▸ WHAT IS BEING ASKED: Your task is to tally the lines of the listing containing the word "takes" and report the figure alone.

▸ MATERIAL PROVIDED:
────────

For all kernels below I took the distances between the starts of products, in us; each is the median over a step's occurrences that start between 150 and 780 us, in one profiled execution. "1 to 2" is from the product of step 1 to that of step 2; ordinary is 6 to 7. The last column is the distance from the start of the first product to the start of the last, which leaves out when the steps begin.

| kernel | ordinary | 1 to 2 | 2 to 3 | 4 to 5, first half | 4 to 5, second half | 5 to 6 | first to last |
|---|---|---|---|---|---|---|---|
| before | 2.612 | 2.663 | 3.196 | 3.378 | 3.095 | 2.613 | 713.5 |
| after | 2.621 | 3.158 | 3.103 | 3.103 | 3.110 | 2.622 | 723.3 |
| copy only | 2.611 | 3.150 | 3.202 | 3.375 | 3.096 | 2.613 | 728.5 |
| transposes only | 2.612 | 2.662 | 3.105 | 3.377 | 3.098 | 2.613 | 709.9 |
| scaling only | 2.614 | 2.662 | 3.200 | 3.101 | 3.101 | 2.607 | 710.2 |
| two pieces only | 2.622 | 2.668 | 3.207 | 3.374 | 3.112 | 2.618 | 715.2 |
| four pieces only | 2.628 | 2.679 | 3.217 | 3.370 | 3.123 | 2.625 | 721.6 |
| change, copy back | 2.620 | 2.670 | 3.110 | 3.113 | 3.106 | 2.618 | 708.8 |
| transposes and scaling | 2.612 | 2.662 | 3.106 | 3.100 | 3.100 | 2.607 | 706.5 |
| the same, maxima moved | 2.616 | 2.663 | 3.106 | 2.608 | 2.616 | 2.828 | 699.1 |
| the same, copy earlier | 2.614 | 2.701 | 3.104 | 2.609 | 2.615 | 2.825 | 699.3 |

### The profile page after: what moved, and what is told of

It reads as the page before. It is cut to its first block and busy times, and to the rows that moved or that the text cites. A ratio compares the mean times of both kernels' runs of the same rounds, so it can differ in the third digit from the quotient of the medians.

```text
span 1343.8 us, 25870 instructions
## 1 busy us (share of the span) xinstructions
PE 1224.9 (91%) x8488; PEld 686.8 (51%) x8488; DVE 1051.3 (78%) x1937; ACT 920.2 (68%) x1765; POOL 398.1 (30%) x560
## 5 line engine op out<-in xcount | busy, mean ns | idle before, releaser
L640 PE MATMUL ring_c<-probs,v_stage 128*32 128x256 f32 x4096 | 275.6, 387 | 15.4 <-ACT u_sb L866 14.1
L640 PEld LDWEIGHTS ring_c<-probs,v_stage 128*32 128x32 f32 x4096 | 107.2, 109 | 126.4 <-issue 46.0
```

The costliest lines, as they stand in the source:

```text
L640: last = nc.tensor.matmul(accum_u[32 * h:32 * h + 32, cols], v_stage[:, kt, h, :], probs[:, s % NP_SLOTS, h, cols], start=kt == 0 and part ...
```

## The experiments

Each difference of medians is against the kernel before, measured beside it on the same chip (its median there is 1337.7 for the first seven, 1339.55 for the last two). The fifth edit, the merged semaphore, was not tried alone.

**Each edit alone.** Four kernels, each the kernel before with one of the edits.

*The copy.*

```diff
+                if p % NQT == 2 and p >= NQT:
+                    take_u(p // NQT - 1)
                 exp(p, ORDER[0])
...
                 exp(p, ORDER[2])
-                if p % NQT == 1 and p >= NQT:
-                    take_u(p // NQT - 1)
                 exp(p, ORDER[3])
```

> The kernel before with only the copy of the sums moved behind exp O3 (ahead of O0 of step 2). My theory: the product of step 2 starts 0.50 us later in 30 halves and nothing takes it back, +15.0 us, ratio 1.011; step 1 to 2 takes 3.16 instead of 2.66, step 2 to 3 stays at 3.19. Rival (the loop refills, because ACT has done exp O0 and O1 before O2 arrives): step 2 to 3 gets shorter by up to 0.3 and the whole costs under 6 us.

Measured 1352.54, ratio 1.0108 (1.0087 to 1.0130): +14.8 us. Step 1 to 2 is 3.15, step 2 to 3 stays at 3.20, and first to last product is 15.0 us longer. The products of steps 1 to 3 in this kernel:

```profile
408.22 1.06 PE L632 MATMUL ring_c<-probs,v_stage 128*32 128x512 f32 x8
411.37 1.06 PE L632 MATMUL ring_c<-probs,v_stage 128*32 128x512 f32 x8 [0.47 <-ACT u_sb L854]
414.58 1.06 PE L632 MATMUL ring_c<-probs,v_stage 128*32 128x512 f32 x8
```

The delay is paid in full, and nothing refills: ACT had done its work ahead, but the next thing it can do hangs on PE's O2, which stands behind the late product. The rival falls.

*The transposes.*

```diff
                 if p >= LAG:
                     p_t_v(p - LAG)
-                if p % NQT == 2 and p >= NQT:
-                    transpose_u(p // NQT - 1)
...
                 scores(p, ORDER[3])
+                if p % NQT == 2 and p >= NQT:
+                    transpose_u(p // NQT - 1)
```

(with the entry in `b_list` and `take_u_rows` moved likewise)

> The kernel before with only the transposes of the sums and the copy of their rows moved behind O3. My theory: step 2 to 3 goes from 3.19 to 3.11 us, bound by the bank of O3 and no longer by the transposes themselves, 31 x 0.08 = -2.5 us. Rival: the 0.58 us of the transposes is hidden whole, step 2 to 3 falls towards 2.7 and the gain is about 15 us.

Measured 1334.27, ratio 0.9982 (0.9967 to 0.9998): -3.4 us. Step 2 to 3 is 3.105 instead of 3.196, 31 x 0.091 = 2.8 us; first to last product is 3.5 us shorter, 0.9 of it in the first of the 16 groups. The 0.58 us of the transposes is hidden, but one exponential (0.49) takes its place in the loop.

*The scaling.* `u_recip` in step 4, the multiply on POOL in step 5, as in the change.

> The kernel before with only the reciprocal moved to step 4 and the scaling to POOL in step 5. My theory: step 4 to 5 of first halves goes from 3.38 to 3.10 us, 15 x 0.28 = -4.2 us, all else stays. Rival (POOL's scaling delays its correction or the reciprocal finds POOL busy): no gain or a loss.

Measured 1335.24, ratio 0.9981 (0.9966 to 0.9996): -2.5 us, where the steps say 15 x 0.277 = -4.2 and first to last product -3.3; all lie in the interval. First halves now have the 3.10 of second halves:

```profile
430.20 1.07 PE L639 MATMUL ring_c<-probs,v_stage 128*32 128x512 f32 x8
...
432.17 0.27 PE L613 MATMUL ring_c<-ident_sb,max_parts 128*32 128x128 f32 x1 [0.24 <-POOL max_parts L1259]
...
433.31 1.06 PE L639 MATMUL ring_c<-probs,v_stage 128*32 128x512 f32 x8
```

────────

▸ PROBLEM SOLUTION: 2